Task details: Among the entries below, please repeat exactly and only the lines from the line containing "Operations of VectorE" to the line containing "TensorE's granted clock", both lines included.

Stored dataset items:
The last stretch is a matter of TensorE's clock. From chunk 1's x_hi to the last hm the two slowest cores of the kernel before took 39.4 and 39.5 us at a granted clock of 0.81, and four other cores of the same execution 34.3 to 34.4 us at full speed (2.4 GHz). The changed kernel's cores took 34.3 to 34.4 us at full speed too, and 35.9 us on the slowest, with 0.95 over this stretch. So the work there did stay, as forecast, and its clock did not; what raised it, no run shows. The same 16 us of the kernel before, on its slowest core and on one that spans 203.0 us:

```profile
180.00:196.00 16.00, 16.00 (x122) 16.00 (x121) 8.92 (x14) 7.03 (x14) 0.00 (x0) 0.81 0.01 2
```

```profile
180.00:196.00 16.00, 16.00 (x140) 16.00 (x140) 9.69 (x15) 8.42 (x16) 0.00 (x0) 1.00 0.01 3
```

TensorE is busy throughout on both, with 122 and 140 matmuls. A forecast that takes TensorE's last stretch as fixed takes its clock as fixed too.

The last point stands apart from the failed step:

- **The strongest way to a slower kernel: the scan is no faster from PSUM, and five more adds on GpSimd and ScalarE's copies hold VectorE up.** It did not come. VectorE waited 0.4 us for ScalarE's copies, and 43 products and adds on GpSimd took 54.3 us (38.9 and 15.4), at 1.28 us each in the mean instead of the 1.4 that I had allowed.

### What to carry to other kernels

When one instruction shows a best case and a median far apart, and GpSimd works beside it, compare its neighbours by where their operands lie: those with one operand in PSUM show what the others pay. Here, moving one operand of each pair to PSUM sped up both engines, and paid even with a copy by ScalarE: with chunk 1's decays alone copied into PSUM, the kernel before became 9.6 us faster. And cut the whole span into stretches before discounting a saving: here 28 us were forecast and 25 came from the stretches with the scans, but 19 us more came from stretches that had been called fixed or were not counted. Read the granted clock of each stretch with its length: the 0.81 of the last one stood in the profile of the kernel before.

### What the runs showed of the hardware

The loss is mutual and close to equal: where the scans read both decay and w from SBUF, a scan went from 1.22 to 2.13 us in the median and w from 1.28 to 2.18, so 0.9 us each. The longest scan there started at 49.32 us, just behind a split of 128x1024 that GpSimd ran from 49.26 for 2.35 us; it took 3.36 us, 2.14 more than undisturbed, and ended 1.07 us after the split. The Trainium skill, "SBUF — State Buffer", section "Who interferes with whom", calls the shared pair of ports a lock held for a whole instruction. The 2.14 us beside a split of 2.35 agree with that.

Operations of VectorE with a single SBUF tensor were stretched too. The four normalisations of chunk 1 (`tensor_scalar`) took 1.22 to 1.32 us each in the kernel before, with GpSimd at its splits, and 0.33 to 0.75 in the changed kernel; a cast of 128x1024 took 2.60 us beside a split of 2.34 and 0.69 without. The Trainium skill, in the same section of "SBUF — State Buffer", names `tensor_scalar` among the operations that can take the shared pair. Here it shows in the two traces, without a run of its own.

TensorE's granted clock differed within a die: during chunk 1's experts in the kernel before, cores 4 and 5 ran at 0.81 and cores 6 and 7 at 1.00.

--

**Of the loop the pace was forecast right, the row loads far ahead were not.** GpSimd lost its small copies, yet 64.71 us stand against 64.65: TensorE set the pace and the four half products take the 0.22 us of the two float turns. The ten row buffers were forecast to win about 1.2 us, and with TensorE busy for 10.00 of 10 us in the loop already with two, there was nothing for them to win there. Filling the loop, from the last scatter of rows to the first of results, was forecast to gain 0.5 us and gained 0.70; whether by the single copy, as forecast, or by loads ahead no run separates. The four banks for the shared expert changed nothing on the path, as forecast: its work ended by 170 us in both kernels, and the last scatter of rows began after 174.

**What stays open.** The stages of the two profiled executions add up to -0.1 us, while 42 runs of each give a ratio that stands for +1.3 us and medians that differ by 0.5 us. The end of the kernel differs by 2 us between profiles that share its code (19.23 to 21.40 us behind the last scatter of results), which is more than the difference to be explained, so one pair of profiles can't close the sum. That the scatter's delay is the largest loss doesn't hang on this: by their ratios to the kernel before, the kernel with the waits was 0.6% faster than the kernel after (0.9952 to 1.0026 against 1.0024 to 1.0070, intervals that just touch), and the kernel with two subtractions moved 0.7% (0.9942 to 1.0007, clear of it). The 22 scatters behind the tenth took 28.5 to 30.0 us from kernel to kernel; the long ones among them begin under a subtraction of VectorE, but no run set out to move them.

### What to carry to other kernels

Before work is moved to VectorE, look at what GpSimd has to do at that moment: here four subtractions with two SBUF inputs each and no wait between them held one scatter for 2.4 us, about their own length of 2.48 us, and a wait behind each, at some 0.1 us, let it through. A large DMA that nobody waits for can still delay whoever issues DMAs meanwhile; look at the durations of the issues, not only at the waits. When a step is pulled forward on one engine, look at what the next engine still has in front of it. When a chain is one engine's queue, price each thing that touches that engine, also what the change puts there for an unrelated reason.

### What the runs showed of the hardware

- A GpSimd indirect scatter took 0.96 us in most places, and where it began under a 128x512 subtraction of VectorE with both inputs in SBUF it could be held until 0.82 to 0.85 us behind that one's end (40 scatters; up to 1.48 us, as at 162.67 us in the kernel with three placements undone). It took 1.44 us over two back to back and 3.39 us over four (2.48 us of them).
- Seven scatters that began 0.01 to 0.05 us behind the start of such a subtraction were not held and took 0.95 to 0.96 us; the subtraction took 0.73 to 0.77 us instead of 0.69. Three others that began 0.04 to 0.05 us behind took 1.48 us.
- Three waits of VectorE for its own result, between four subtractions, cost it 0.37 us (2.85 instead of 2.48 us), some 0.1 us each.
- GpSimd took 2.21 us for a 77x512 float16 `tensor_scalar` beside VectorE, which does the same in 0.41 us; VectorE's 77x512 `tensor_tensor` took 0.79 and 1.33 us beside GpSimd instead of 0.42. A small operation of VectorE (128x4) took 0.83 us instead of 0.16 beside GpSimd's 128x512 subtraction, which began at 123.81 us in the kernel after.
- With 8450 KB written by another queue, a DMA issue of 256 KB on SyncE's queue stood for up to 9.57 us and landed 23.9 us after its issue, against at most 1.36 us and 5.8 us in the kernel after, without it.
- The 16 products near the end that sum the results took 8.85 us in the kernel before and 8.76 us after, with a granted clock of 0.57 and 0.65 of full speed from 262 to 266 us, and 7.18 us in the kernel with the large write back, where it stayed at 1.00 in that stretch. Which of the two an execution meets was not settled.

* * *

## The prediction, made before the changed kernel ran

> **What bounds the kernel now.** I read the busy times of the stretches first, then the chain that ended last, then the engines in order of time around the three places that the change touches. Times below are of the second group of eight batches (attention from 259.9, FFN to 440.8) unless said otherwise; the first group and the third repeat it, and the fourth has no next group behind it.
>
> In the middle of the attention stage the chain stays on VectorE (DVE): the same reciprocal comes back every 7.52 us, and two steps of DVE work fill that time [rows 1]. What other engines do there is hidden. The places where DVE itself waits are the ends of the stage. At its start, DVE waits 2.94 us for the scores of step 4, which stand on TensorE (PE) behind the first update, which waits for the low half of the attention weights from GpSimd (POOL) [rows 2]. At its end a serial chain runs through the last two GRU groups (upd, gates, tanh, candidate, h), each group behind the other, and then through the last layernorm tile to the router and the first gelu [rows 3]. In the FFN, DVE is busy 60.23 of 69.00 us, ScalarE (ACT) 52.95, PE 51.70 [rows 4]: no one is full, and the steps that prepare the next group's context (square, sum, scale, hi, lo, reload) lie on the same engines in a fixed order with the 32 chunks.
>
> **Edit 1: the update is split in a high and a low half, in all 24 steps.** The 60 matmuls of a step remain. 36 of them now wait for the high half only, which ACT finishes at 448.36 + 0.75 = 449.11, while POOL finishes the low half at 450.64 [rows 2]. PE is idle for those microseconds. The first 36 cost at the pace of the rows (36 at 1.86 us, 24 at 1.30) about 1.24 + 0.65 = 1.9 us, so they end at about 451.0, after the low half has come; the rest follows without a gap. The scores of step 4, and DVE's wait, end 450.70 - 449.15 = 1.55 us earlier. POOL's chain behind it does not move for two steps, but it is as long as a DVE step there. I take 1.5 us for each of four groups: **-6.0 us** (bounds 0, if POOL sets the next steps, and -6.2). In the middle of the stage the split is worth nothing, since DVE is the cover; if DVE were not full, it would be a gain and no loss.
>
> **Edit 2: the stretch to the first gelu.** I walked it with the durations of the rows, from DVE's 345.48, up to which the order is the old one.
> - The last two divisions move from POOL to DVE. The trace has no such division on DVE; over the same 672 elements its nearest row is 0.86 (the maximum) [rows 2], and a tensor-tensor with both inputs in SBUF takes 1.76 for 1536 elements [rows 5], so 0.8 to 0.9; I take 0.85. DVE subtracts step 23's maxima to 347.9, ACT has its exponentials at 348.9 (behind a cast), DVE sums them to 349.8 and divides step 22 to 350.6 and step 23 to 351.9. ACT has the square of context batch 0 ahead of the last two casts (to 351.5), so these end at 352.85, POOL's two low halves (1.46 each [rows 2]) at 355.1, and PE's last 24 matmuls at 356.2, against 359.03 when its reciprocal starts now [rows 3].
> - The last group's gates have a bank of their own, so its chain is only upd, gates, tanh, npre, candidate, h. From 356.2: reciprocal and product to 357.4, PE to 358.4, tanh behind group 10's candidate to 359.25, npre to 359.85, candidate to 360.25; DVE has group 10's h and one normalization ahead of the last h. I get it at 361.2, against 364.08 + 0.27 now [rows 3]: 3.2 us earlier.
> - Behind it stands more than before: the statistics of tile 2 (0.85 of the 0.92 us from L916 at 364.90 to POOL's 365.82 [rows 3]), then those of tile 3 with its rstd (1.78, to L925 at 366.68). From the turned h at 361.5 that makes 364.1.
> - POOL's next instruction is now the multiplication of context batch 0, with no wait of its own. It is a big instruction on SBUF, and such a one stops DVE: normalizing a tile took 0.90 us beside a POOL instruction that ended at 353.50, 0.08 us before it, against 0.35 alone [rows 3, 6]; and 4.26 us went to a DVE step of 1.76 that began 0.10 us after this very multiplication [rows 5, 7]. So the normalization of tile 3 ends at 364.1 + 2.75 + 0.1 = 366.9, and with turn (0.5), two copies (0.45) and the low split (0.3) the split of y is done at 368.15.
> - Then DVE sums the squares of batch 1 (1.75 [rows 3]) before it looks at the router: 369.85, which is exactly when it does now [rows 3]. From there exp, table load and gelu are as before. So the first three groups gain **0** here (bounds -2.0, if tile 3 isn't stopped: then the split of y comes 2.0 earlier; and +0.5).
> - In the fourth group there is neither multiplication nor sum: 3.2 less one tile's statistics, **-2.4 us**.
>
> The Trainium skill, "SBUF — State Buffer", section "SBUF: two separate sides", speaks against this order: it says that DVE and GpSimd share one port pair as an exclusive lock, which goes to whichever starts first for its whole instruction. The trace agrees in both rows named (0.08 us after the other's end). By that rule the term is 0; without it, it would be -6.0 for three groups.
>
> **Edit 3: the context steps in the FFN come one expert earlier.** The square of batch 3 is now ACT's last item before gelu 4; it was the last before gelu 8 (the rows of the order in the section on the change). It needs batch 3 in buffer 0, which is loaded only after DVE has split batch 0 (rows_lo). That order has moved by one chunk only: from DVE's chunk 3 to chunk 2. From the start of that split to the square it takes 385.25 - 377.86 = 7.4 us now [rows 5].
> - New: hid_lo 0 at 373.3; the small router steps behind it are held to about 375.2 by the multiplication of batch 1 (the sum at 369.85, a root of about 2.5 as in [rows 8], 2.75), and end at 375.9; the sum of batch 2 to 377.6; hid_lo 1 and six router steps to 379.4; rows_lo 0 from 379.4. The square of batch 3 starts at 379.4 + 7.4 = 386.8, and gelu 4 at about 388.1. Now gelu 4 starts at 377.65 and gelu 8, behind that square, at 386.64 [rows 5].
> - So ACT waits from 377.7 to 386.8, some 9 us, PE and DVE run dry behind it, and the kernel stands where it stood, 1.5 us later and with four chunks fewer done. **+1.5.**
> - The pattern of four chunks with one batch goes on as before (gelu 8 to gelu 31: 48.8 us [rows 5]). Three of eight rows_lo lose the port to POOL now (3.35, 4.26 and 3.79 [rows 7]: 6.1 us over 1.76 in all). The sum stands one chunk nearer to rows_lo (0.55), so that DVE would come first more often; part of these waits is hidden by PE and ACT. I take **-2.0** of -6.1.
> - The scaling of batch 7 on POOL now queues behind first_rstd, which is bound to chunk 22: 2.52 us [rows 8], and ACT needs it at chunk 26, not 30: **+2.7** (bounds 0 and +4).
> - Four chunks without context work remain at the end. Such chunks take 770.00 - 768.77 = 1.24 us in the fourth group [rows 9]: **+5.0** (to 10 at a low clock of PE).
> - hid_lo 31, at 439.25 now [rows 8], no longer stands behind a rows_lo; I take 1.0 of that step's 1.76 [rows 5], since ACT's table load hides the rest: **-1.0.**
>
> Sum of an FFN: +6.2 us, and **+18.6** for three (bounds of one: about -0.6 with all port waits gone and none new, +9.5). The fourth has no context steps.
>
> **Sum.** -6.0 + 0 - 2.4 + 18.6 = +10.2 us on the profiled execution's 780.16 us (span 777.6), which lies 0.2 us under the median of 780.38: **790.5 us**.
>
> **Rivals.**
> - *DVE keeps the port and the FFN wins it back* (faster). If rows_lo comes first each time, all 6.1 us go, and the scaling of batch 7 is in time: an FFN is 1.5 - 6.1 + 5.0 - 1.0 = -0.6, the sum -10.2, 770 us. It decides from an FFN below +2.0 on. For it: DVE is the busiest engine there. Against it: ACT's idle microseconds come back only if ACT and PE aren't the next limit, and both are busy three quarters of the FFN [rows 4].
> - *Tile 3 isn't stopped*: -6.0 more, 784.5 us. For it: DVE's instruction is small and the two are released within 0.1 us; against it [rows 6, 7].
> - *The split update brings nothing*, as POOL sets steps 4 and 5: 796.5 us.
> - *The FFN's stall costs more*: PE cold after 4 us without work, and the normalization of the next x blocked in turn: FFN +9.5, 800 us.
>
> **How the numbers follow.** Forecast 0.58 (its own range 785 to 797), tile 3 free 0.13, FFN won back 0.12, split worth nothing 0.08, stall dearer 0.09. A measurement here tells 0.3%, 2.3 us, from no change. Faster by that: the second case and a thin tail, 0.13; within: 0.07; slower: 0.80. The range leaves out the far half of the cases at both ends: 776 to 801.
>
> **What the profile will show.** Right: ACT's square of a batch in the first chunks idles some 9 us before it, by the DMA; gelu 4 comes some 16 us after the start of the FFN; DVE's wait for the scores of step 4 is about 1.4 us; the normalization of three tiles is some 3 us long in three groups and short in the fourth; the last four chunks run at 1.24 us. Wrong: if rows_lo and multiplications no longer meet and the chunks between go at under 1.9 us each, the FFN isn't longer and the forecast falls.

Task solution:
Operations of VectorE with a single SBUF tensor were stretched too. The four normalisations of chunk 1 (`tensor_scalar`) took 1.22 to 1.32 us each in the kernel before, with GpSimd at its splits, and 0.33 to 0.75 in the changed kernel; a cast of 128x1024 took 2.60 us beside a split of 2.34 and 0.69 without. The Trainium skill, in the same section of "SBUF — State Buffer", names `tensor_scalar` among the operations that can take the shared pair. Here it shows in the two traces, without a run of its own.

TensorE's granted clock differed within a die: during chunk 1's experts in the kernel before, cores 4 and 5 ran at 0.81 and cores 6 and 7 at 1.00.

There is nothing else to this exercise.